Materials Science and Engineering

Biography

Biography: Ana Ramírez Ledesma

Abstract

Statement of the Problem: It is well known that actually there is a lack of innovation with respect solidification processes on Co-Cr based alloys for biomedical applications (e. g. dental implants and permanent stents). Moreover, the most conventional technique to obtain Co-Cr biomedical devices is the investment casting process. Which involves inherent microstructural defects as a high percentage of interdendritic segregation and several precipitates distributed along the microstructure. All these features results in a decrement of the mechanical properties in Co-Cr alloys used in the biomedical field. Methodology & Theoretical Orientation: High purity cobalt (99.99 %) and chromium (99.99 %) were used as starting metals for processing the experimental Co-Cr alloy.
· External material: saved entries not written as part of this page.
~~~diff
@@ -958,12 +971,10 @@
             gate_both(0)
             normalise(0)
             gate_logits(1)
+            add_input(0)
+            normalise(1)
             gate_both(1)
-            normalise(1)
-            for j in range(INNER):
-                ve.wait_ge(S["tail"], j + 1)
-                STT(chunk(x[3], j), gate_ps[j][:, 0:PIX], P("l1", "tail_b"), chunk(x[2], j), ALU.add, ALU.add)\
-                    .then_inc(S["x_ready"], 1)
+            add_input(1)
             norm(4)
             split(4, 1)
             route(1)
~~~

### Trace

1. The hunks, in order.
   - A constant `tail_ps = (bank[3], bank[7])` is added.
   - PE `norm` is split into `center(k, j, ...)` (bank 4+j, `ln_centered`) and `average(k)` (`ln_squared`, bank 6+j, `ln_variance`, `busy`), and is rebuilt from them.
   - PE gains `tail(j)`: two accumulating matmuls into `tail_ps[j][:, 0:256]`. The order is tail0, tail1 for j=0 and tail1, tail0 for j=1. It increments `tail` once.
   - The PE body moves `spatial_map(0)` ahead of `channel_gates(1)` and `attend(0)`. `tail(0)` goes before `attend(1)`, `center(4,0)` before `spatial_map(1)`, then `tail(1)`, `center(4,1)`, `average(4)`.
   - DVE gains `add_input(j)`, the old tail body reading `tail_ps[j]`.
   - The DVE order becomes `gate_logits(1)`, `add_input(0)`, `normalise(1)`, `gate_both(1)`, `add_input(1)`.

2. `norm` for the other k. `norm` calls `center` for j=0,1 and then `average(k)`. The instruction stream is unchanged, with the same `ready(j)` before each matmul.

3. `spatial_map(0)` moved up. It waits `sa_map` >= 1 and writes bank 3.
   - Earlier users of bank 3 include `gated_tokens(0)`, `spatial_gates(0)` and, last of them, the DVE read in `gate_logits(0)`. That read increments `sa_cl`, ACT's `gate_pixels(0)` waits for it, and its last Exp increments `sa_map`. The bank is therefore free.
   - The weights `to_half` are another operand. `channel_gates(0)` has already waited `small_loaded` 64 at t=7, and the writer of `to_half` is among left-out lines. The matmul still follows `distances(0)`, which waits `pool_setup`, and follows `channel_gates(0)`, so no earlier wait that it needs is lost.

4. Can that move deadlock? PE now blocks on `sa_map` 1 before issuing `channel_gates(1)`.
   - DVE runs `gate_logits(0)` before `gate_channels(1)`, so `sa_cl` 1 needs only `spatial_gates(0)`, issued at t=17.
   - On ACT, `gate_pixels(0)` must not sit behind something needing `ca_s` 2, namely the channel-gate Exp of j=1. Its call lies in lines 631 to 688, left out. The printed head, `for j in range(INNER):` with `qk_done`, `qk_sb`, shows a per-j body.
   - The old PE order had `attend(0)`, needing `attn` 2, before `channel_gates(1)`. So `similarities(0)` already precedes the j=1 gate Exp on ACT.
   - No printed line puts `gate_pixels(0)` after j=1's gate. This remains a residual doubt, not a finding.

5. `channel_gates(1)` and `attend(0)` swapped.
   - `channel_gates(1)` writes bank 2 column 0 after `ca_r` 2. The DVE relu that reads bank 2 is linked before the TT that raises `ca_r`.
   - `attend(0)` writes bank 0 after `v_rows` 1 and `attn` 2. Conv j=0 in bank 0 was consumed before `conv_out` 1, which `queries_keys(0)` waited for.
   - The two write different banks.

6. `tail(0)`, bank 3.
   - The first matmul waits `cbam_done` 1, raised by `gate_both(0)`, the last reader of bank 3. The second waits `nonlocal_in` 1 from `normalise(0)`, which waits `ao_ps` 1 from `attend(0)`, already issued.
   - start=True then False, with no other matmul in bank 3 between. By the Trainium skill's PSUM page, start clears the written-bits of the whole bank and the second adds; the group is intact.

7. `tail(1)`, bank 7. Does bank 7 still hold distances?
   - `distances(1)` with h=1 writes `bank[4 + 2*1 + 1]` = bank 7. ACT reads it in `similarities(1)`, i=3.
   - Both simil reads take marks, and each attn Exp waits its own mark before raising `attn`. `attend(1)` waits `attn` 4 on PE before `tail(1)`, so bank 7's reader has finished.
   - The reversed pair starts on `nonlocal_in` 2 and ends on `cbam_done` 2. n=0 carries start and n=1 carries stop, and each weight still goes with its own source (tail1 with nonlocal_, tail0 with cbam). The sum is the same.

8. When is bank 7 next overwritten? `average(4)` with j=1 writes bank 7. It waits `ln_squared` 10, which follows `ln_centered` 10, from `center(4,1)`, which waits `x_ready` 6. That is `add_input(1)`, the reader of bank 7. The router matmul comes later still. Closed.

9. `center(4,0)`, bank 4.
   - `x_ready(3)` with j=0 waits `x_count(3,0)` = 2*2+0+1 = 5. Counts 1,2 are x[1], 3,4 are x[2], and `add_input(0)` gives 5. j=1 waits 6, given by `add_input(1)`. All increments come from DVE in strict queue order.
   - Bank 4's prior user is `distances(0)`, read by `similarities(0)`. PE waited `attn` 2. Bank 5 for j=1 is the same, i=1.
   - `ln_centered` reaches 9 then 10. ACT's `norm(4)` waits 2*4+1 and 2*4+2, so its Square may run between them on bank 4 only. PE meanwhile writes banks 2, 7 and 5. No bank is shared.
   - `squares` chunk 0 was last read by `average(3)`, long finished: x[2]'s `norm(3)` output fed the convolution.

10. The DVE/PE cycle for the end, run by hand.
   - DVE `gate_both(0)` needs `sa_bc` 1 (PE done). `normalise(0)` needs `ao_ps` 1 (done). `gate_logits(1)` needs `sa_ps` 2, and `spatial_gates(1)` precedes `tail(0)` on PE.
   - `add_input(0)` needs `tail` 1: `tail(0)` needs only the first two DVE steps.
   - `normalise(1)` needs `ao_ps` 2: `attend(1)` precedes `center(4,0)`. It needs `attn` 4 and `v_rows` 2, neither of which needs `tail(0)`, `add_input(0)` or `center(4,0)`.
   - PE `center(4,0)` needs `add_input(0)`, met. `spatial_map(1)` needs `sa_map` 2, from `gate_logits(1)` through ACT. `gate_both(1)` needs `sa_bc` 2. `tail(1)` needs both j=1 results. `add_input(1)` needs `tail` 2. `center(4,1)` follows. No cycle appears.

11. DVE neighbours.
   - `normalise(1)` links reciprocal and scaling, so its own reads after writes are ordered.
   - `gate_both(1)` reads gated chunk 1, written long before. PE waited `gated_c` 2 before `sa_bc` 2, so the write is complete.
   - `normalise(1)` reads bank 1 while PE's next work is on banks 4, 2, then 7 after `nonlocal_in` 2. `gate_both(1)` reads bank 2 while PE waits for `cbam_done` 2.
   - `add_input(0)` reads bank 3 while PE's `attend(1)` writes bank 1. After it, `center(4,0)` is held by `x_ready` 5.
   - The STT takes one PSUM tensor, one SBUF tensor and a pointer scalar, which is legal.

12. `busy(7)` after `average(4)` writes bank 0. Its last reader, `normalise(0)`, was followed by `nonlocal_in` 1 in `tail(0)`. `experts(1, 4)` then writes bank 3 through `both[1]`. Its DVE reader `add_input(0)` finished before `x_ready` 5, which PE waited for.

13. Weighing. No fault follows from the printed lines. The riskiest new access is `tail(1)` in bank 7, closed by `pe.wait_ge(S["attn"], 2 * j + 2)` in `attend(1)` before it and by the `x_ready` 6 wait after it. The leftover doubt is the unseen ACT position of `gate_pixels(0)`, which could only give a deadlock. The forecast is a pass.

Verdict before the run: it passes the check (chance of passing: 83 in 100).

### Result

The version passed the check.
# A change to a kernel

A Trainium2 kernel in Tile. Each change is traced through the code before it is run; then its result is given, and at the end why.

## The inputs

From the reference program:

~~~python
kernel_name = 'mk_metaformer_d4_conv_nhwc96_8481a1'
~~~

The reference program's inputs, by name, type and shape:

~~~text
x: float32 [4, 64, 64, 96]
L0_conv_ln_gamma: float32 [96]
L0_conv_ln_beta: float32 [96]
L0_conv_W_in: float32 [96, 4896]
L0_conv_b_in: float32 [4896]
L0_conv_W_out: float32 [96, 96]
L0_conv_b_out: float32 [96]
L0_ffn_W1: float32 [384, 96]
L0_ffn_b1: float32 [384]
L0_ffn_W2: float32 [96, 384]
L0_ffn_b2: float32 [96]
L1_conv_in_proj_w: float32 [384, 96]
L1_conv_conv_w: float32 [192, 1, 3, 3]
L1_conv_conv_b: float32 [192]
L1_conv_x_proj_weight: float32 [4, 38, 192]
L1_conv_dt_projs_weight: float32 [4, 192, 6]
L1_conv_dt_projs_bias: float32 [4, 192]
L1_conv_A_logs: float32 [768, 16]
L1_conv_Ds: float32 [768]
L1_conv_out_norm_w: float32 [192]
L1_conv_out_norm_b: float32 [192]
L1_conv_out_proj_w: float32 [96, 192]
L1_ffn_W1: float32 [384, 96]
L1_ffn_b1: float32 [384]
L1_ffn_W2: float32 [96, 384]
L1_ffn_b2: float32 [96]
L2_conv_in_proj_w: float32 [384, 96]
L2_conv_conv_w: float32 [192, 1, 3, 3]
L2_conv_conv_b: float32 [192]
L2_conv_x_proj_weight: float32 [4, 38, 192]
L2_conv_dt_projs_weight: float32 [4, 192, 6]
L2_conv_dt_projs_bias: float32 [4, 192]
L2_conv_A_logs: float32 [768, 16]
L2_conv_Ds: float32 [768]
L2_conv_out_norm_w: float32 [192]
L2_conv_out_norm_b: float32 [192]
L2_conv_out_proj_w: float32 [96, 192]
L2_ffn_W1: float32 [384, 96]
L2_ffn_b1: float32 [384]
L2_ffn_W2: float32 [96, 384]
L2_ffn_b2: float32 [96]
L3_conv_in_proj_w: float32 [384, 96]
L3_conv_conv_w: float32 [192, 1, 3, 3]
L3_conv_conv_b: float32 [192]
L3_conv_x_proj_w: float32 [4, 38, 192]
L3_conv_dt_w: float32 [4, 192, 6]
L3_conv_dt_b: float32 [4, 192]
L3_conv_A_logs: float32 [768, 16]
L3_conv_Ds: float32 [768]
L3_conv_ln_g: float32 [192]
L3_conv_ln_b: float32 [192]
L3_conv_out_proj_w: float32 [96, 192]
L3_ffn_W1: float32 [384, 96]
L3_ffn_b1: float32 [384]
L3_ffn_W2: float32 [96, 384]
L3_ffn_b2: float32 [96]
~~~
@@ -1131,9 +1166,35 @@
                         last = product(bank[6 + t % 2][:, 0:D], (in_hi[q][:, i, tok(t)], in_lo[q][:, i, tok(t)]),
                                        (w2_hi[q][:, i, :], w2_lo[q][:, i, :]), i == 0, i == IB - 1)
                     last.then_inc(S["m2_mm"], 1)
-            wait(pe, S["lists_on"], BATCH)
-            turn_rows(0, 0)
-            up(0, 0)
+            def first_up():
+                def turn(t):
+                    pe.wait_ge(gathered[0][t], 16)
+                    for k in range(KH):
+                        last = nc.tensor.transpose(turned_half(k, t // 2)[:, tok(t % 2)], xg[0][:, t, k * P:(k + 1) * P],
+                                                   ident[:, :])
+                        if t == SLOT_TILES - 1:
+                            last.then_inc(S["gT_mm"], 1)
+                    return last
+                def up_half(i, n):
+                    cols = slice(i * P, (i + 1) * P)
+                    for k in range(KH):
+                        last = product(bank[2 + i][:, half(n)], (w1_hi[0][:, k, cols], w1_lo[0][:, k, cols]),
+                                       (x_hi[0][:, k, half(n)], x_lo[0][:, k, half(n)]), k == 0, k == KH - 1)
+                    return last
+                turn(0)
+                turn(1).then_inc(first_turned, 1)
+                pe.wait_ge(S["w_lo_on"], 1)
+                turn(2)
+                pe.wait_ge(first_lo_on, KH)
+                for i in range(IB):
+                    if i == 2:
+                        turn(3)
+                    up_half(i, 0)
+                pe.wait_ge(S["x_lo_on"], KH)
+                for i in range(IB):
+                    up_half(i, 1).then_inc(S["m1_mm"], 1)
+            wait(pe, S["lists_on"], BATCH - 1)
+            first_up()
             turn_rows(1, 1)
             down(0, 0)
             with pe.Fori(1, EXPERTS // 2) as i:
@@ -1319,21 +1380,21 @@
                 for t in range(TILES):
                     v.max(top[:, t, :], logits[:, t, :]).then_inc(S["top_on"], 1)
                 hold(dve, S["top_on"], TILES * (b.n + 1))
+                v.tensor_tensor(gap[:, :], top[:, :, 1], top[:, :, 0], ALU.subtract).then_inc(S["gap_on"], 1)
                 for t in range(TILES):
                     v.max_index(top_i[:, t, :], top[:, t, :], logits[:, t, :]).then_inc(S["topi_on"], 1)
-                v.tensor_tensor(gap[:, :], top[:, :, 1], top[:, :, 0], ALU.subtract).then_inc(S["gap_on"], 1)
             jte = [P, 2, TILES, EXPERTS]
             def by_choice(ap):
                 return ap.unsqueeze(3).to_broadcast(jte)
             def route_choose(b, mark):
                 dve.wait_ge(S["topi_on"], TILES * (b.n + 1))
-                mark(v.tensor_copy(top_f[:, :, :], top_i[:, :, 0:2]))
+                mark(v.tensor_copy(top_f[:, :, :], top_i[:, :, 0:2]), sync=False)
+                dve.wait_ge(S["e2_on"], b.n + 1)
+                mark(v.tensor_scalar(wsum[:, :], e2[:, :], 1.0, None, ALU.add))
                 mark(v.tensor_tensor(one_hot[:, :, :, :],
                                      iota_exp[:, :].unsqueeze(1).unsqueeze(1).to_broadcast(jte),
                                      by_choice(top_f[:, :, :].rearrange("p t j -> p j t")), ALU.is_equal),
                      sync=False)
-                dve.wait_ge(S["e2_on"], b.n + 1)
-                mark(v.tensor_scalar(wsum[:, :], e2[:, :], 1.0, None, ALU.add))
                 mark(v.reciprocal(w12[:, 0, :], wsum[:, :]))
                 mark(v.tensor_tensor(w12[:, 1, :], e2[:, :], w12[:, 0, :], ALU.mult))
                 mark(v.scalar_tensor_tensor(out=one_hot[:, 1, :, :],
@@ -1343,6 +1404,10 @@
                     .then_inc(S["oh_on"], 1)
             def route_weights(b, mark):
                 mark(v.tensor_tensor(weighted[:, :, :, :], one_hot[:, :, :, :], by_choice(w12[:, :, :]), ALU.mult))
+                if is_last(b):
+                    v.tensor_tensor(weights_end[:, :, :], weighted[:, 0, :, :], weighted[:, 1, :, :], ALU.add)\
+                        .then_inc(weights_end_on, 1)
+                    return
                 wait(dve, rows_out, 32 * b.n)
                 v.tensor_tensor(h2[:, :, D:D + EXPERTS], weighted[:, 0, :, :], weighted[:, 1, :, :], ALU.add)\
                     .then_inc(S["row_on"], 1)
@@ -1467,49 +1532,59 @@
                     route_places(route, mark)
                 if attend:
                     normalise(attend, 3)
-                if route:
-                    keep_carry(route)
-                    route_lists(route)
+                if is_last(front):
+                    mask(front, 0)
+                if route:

Rapid solidification regime was confirm trough the temperature profile recorded using an Amprobe TMD90A Digital Thermometer with R type thermocouples inserted into a ceramic sheath, embedded in the cooling metal. Findings: Rapid solidification promotes the elimination of interdendritic segregation and, in consequence, a diminution of precipitates can be achieved. On the other hand, a control in the γ-Co, FCC ↔ ε-Co, HCP transformation were reached. The above microstructural and crystallographic features are related with the improvement on the mechanical properties and corrosion resistance on Co-Cr alloys. Theoretical solidification models were used to understand several features of rapid solidification regime imposed on Co-Cr alloys. These consist in a competitive growth analysis to predict the growth temperature limits of the eutectic constituent and the solid solution for the alloy system. Conclusion & Significance: Nowadays, Co-Cr alloys still are very important in the biomedical field. For this reason, it is important and necessary to propose alternative and innovative solidification procedures to fabricate Co-Cr biomedical devices. Consequently, we can improve their mechanical and corrosion properties significantly through a microstructural control.